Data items

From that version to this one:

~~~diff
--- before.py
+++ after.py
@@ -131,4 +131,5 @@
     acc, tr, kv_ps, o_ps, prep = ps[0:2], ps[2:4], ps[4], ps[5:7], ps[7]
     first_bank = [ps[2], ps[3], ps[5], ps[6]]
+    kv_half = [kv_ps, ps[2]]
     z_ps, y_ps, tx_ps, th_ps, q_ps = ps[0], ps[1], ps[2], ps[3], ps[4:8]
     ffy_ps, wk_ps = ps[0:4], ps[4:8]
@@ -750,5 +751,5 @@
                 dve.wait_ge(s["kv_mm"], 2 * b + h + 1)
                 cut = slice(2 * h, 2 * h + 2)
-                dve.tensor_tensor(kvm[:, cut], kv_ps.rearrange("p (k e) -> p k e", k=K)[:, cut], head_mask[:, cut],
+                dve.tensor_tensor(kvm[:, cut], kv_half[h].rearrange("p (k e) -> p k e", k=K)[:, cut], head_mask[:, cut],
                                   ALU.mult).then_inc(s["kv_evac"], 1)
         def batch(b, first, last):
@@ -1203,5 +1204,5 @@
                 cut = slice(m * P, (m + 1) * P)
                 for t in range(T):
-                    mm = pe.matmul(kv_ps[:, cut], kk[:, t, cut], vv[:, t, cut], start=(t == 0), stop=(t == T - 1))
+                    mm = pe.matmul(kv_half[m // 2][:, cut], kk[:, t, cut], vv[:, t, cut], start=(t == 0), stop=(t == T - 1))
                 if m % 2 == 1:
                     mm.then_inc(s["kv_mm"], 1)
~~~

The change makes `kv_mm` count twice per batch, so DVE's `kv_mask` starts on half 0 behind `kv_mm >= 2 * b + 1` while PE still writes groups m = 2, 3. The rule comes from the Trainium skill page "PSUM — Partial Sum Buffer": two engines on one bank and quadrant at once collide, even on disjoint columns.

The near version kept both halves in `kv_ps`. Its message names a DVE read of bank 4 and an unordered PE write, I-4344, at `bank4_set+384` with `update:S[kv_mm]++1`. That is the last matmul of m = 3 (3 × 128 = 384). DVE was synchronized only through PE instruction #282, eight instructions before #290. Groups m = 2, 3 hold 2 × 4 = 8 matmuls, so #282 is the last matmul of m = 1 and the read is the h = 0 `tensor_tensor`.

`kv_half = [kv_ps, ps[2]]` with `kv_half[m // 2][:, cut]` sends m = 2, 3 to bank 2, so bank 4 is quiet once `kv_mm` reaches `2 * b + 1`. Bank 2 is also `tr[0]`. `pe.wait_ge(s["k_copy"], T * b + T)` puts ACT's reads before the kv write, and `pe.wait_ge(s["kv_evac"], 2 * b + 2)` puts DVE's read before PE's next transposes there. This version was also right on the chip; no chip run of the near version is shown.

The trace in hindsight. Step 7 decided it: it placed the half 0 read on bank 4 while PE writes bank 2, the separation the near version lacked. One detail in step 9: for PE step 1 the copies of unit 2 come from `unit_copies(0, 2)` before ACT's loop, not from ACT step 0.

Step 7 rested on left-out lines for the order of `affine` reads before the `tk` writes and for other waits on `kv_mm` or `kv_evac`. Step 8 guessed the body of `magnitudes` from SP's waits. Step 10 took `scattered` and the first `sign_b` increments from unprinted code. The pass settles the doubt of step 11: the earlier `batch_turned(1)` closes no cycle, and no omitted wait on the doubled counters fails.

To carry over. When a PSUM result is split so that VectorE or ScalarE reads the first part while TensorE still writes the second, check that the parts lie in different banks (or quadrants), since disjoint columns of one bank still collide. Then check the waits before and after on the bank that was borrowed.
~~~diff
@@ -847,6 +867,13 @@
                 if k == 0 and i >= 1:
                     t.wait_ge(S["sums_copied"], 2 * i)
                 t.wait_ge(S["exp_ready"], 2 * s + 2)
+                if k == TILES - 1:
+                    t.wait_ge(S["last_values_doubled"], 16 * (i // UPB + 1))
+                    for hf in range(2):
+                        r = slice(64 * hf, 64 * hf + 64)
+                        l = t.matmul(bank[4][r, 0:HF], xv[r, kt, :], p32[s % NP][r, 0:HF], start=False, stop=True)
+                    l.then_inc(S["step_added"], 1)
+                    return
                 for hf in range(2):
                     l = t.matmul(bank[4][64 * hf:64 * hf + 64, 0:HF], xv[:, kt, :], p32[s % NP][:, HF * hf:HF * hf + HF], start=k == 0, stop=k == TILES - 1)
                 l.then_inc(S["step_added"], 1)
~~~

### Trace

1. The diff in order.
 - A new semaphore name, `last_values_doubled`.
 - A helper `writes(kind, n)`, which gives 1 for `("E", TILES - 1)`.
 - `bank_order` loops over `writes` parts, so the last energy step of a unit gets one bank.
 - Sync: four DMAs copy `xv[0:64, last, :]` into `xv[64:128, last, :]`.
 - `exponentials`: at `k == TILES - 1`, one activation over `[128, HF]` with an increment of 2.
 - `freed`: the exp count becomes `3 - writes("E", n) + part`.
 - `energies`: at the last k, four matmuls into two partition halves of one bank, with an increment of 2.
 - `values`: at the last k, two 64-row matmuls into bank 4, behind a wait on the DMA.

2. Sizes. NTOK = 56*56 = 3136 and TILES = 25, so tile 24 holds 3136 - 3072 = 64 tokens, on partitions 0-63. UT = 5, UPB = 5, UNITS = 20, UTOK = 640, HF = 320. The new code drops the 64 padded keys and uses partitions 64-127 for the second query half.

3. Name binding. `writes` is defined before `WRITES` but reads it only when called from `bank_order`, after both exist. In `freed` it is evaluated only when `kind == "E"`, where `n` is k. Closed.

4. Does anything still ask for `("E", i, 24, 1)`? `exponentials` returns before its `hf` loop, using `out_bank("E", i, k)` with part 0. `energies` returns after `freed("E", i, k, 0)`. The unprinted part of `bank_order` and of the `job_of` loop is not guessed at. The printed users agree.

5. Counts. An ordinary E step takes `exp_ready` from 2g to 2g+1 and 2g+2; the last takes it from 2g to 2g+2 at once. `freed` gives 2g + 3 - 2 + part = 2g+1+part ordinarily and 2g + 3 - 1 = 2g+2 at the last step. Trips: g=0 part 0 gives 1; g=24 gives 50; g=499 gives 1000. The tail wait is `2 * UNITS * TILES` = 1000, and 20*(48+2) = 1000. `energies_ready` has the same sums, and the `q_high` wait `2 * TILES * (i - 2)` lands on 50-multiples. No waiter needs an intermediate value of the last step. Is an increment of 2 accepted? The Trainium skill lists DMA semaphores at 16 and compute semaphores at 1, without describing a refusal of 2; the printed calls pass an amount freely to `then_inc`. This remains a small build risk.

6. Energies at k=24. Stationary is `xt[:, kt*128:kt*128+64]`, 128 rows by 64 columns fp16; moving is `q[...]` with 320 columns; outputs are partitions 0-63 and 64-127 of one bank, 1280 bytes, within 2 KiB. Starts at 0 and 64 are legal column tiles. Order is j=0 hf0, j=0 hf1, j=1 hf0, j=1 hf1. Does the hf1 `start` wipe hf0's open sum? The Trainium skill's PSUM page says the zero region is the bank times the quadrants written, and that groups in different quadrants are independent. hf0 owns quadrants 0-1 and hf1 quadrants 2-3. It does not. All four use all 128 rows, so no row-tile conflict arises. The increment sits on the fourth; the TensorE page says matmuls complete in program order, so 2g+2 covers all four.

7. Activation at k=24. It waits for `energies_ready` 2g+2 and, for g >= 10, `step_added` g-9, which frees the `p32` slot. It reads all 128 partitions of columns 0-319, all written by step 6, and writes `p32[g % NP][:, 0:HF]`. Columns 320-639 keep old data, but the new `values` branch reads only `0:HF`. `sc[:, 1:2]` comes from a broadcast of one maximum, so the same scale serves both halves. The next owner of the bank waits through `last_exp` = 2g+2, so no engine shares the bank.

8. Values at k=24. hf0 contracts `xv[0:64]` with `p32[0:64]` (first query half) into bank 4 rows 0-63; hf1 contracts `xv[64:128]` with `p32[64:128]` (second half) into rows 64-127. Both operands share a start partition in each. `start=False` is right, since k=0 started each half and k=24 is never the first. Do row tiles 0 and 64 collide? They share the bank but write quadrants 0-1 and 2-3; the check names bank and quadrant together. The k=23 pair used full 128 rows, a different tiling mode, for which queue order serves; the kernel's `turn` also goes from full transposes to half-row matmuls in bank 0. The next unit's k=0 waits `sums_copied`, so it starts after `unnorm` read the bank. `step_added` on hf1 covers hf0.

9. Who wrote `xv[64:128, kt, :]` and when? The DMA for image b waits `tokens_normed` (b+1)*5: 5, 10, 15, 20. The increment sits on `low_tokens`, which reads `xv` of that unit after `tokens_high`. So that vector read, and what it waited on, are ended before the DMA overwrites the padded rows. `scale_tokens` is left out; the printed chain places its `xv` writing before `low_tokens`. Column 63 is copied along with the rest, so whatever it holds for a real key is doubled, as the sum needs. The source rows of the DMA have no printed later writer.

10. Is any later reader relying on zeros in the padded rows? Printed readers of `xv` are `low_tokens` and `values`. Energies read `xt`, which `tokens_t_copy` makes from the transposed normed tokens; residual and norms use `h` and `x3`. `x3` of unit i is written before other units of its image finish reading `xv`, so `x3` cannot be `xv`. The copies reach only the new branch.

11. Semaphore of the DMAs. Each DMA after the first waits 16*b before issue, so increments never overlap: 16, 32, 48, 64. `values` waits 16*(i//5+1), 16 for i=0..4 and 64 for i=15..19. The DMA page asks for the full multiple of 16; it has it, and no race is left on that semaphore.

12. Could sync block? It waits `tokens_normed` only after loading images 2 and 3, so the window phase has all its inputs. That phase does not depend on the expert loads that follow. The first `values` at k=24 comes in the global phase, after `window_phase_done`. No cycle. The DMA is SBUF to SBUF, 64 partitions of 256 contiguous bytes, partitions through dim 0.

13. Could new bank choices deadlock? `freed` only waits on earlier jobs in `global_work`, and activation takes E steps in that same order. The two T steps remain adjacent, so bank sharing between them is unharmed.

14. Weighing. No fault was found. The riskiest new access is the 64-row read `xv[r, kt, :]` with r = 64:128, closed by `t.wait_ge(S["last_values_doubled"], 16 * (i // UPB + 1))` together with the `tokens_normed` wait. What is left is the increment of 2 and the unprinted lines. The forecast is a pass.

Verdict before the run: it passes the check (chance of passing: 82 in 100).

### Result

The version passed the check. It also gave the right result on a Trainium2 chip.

=== TASK DESCRIPTION ===
Going back over the entries above, copy word for word every line from the one that has "one activation over" on through the one that has "on the DMA.".

=== ANSWER SPACE ===
 - `exponentials`: at `k == TILES - 1`, one activation over `[128, HF]` with an increment of 2.
 - `freed`: the exp count becomes `3 - writes("E", n) + part`.
 - `energies`: at the last k, four matmuls into two partition halves of one bank, with an increment of 2.
 - `values`: at the last k, two 64-row matmuls into bank 4, behind a wait on the DMA.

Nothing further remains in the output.